這種針對全領域6破者的大天劫無比兇險,但王煊不是第一次經歷,哪怕強度提升了,他也抵住了,畢竟自身道行也顯著激增了。
過程中,這里極盡璀璨,宛若一個全新的超凡源頭在孕育,在誕生,在擴張,實在是過于波瀾壯闊了。
當萬籟俱寂,深空重新歸于黑暗時,王煊默默體悟,在這里一動不動站了很久,消化與吸收了這次破限的所有感悟。
尤其是,他看到了陽九地界熄滅的模糊場景。
他輕輕一震,新生的肌體從腐朽中走出,從肉身到精神前所未有的強大與堅韌。他稍微露出幾許氣機,虛空中便誕生出大道金蓮,腐朽之地涌動出濃郁的超凡因子,重塑此地環境。
他若是放任不管,此處深空地界能保住神話屬性很多年。
王煊本著不浪費的原則,打掃渡劫現場,什么碎骨頭渣子,體表脫落的雷擊皮等,都被收了起來,以后若是送人,自己亦手有余香。
“別看賣相不咋地,但都是好東西。正常的雷擊木在超凡界都算是天材地寶,更遑論是被雷擊過的6破大能脫落的物質了,我估摸著,真圣用了都說好。”
王煊換上新衣,纖塵不染,一閃消失,重臨超級大世界。
在外部時,他有些感慨,遙想上一紀末年,他都摸上門來了,結果被個老怪物所阻,而且看樣子像是聽聞過他,特意拿了一張6破大網撈他。
對此,他很不服氣,和那位6破道場的鼻祖耗上了,連續多年,共9次喊老家伙起夜。到了最后,他導致對方起床氣暴漲,他才揮一揮衣袖,沒有帶走半絲道韻與云彩,就此遠去。
王煊重新進入超級大世界后,沒有急著見故人,行走在各地,以承道瓶繼續悄然接引此界道韻。
毫無疑問,4號和5號超凡源頭的道韻依舊對他有效呢,汲取海量后,縱然沖不到真王領域中,也能讓他的道行再提升一截。
所以他回來后,持續吸收與煉化,并以承道瓶、載道紙等進行“打包”,來到新地方后,怎么也得帶走一些土特產。
吸收與煉化本地道韻后,王煊不再被此界排斥,他從迷霧中走出,可以正常的出現了。
他從現世進入仙界,也臨近過諸圣道場,更是前往此界負有盛名的那些絕地,禁區等,吸收道韻,提升自我,同時也在欣賞大好河山,以及探險等。
他不急,有人卻不淡定了,自視甚高、孤芳自賞的石板中的女子,主動出現,問他什么時候幫她去取另一塊石板。

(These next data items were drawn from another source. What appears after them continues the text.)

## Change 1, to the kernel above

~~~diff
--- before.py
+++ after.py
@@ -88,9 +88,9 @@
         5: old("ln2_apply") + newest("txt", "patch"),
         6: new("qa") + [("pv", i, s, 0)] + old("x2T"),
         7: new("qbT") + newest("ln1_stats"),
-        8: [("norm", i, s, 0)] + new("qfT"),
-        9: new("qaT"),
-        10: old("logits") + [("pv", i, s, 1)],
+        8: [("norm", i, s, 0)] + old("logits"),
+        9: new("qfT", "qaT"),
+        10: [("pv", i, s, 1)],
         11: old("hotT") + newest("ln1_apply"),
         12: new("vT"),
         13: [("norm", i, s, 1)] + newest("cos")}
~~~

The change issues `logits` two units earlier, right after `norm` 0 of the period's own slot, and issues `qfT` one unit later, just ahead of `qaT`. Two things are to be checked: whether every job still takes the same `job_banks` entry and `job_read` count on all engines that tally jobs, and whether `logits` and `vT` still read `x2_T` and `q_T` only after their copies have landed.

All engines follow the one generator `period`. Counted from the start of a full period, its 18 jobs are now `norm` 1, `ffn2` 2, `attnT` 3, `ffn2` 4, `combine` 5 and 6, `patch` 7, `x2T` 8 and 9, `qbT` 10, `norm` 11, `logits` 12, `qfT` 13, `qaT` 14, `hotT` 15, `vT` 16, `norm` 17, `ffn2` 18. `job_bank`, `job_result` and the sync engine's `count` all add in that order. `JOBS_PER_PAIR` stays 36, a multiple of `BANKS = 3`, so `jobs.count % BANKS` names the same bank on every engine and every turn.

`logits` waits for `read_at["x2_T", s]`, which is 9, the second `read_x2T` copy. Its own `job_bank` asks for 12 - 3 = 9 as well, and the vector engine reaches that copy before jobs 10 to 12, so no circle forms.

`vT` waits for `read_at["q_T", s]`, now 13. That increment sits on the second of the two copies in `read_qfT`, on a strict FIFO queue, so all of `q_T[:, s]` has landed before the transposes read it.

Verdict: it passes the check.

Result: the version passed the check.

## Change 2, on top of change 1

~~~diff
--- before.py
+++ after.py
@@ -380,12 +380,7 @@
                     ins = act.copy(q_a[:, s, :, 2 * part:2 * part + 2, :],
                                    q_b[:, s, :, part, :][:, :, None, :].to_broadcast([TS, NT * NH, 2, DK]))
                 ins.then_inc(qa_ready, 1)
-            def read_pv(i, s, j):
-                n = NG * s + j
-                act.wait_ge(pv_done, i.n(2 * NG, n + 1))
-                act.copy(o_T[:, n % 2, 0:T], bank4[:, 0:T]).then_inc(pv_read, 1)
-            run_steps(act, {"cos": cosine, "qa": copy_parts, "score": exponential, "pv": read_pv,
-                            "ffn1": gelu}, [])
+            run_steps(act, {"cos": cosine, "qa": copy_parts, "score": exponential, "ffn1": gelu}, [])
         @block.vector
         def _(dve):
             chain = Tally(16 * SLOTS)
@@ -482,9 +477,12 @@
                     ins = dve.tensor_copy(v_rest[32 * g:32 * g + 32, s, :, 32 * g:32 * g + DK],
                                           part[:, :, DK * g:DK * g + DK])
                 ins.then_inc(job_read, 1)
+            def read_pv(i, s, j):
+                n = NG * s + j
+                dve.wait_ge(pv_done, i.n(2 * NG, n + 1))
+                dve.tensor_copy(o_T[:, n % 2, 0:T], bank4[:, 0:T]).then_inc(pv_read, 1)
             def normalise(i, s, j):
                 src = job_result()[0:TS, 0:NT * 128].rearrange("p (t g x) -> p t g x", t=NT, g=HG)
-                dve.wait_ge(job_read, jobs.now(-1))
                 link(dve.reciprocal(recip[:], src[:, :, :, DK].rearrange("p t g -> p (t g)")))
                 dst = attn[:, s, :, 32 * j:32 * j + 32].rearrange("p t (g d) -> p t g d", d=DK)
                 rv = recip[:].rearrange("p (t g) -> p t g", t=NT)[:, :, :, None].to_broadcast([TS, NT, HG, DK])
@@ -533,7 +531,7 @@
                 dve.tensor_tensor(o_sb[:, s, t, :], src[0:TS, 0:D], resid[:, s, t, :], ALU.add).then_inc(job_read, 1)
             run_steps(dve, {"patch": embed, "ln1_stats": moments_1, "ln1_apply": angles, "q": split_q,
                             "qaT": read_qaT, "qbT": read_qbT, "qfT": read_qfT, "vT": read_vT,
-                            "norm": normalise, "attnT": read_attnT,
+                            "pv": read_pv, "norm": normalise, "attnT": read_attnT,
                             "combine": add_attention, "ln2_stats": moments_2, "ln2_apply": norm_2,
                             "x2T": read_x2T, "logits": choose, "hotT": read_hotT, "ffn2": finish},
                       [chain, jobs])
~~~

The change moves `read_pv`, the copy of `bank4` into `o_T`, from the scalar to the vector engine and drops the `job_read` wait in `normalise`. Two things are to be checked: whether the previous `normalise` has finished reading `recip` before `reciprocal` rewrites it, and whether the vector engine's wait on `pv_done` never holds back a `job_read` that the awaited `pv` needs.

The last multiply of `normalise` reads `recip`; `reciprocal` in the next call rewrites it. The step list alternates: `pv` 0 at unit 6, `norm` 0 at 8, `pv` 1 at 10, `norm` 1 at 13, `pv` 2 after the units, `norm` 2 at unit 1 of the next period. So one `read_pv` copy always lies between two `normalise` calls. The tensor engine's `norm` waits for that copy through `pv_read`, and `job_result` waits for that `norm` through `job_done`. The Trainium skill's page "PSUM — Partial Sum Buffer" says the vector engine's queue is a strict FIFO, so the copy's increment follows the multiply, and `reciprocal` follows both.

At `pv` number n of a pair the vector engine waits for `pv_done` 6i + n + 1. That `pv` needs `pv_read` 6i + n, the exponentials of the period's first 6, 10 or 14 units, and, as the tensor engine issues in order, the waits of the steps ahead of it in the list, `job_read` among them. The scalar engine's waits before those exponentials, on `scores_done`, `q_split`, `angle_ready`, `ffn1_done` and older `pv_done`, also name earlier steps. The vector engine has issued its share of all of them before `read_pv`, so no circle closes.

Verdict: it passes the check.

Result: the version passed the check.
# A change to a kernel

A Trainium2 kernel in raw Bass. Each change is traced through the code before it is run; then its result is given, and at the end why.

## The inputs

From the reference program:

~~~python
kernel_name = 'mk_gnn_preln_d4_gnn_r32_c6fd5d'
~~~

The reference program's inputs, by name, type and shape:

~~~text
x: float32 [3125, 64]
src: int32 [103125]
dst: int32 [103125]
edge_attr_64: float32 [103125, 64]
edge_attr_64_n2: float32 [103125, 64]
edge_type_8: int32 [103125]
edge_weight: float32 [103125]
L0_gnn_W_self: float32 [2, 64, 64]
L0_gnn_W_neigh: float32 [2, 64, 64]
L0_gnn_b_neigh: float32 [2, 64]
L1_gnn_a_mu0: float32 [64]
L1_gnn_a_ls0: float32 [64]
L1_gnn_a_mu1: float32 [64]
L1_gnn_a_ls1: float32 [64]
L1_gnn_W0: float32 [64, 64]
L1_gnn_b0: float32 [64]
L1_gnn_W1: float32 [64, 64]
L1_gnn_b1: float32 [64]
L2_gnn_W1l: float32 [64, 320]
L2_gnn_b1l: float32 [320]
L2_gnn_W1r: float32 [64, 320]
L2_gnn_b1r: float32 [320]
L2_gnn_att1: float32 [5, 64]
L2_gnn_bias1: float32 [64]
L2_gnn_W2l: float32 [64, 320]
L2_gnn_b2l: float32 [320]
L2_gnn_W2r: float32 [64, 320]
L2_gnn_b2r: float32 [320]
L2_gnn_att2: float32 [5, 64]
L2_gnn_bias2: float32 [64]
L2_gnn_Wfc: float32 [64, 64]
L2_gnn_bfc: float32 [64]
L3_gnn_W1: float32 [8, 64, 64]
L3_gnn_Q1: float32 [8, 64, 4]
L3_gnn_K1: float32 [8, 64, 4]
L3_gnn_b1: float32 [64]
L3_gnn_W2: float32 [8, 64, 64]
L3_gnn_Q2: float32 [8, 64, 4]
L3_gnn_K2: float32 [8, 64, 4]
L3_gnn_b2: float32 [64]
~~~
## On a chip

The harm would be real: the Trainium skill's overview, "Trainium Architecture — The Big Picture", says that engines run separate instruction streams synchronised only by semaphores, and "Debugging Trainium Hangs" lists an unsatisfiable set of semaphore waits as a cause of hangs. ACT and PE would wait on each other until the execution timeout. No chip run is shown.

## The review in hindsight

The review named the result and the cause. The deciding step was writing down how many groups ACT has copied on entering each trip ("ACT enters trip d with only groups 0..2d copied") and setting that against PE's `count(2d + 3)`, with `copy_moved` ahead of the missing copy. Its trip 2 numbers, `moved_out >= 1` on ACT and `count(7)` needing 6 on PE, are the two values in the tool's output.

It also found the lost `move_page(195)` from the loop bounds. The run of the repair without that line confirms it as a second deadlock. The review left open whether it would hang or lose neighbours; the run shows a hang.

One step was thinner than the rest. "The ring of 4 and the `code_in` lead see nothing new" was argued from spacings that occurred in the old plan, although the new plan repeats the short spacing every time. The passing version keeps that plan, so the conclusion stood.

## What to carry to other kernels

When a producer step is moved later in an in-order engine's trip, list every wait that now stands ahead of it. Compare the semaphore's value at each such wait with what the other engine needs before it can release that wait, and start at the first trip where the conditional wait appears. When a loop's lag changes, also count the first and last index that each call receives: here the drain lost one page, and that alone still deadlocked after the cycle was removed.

若非王煊對她有防備,始終將一塊石板扔在迷霧中的小船上,估計她不是跑路,就是自己去動手了。
“你這么急,不會想恢復后就捶我吧?”王煊在體驗紅塵中的美好,一路踏歌行,逍遙自在。
他琢磨著,真要讓給她湊齊三塊石板,可能直接會造就出一位真王。到了現在,他對女子的身份越發懷疑,可能比想象的還要來頭大。
畢竟,他去3號超凡源頭時,暗中窺探,截聽,那些遺害曾透露出了不得的信息,這女人可能是導致歸真路上出現天災的參與者之一。
神秘女子少見的主動開口,話語變多,道:“你幫我恢復,我怎么可能恩將仇報?再說,你每天都在進步,道行一直在提升,而我縱然將三塊石板內的底蘊歸一,自身也還有問題。”
王煊以懷疑的眼神看向她,道:“你這么說的話,我更就擔心了,你莫不是怕我接近真王,沒法有效的捶我,這才不斷催促?”
石板中的女子搖頭,難得的解釋了幾句,進行否定。
“平日,你對我冷冰冰,一旦掙脫樊籠,很難想象會怎樣。”
“我不會針對你。總體而言,你對我有恩,喚醒了我。”神秘女子非常罕見地露出溫和的笑容,這種柔和的美竟相當的驚艷,真實的血肉之軀整體都沐浴著一層神圣光輝。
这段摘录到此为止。